● Material for this task:
◇ ◇ ◇

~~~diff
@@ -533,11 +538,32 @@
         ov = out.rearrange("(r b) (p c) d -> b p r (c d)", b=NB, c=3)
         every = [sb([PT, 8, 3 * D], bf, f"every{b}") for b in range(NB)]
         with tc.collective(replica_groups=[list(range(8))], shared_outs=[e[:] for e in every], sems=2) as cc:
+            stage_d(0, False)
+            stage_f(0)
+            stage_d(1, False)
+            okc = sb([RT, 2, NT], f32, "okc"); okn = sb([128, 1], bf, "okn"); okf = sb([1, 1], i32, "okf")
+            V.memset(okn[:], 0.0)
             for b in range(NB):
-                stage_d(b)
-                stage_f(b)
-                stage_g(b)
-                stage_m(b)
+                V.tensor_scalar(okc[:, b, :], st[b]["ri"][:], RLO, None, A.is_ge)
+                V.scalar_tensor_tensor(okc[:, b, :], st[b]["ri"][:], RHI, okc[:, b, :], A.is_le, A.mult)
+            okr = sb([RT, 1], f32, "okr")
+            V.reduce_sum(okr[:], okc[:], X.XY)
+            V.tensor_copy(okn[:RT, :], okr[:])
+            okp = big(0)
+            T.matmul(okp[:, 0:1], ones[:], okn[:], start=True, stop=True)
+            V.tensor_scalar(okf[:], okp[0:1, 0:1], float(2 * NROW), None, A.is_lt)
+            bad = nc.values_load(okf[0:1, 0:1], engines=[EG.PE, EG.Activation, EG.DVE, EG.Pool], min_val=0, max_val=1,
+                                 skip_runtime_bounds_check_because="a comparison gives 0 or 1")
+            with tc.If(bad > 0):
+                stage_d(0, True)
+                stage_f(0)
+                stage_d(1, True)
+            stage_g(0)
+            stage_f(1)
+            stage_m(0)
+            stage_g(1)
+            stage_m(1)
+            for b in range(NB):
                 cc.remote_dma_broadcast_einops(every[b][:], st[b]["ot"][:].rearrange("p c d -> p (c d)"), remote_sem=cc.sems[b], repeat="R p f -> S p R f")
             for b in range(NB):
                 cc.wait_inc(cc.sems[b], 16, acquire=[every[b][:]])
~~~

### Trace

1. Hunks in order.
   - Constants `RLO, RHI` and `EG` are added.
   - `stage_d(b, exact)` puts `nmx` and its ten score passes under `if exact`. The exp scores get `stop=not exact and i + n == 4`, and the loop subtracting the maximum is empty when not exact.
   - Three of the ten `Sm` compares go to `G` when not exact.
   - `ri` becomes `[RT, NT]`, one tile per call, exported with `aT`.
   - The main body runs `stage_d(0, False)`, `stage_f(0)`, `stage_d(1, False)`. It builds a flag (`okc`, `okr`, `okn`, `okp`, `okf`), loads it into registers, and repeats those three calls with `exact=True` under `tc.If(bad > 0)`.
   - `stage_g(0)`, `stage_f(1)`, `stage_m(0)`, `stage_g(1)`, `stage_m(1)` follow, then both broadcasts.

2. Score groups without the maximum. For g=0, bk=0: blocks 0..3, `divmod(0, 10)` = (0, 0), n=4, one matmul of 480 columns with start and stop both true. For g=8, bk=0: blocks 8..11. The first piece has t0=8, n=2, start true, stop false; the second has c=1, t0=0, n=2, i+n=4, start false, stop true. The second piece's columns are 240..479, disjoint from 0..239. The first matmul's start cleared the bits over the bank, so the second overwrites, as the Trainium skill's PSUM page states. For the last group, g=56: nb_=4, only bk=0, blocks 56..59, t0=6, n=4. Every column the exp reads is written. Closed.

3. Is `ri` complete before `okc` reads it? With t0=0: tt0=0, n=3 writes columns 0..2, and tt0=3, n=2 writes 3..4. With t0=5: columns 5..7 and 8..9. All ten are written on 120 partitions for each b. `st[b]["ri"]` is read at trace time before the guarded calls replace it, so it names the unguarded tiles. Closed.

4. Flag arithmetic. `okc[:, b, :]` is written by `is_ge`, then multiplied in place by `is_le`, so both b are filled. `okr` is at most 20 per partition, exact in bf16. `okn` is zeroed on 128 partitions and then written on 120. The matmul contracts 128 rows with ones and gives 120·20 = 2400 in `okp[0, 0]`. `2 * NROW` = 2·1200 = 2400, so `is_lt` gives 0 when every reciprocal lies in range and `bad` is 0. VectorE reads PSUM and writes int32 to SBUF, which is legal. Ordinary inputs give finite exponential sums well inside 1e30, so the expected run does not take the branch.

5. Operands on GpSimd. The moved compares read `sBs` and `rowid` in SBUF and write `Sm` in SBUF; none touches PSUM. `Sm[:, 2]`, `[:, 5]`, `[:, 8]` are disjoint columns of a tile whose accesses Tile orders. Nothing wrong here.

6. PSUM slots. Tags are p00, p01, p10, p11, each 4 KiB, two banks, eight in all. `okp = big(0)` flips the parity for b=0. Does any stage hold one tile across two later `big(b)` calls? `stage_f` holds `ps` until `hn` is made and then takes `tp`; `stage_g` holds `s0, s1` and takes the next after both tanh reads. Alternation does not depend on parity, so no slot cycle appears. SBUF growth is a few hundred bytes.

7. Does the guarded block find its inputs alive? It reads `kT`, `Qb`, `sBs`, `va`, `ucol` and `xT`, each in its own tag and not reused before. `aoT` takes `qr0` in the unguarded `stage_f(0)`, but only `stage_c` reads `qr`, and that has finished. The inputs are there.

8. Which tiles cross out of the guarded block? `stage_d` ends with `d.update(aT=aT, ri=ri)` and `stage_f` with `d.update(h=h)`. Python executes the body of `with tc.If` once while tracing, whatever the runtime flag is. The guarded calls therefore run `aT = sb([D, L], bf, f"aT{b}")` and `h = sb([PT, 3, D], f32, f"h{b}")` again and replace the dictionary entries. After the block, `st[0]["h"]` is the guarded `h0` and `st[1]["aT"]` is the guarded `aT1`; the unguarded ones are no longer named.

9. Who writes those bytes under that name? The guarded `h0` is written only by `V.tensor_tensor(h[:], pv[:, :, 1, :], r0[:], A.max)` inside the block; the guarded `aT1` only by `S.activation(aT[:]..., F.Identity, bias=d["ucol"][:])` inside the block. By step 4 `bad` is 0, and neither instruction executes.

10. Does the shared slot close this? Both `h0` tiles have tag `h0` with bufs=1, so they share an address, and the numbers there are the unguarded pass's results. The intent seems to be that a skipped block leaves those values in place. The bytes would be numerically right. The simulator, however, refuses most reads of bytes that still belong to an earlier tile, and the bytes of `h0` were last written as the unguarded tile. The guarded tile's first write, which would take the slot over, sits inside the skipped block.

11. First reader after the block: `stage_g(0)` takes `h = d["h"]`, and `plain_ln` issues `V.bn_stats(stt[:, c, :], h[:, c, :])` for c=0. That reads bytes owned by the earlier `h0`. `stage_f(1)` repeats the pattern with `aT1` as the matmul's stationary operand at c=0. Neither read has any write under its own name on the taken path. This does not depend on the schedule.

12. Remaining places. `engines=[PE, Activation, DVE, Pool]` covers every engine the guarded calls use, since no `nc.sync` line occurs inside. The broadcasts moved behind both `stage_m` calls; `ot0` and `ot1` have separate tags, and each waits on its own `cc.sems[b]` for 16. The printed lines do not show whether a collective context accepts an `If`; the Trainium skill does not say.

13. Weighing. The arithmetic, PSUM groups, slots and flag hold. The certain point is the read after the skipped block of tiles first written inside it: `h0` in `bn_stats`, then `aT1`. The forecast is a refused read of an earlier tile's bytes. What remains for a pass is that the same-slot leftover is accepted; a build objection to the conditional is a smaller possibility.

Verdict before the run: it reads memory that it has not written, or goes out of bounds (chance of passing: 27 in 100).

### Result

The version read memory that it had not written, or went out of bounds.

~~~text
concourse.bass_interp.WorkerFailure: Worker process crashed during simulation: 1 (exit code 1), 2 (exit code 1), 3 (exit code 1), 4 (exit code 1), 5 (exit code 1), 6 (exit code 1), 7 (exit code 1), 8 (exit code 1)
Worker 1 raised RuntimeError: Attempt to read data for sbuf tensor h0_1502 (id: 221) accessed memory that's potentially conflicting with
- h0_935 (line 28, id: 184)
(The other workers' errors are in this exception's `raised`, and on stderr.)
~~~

◇ ◇ ◇

● Instructions to follow: Could you copy out every line in the listing where the word "hold" appears?

● Result below:
6. PSUM slots. Tags are p00, p01, p10, p11, each 4 KiB, two banks, eight in all. `okp = big(0)` flips the parity for b=0. Does any stage hold one tile across two later `big(b)` calls? `stage_f` holds `ps` until `hn` is made and then takes `tp`; `stage_g` holds `s0, s1` and takes the next after both tanh reads. Alternation does not depend on parity, so no slot cycle appears. SBUF growth is a few hundred bytes.
13. Weighing. The arithmetic, PSUM groups, slots and flag hold. The certain point is the read after the skipped block of tiles first written inside it: `h0` in `bn_stats`, then `aT1`. The forecast is a refused read of an earlier tile's bytes. What remains for a pass is that the same-slot leftover is accepted; a build objection to the conditional is a smaller possibility.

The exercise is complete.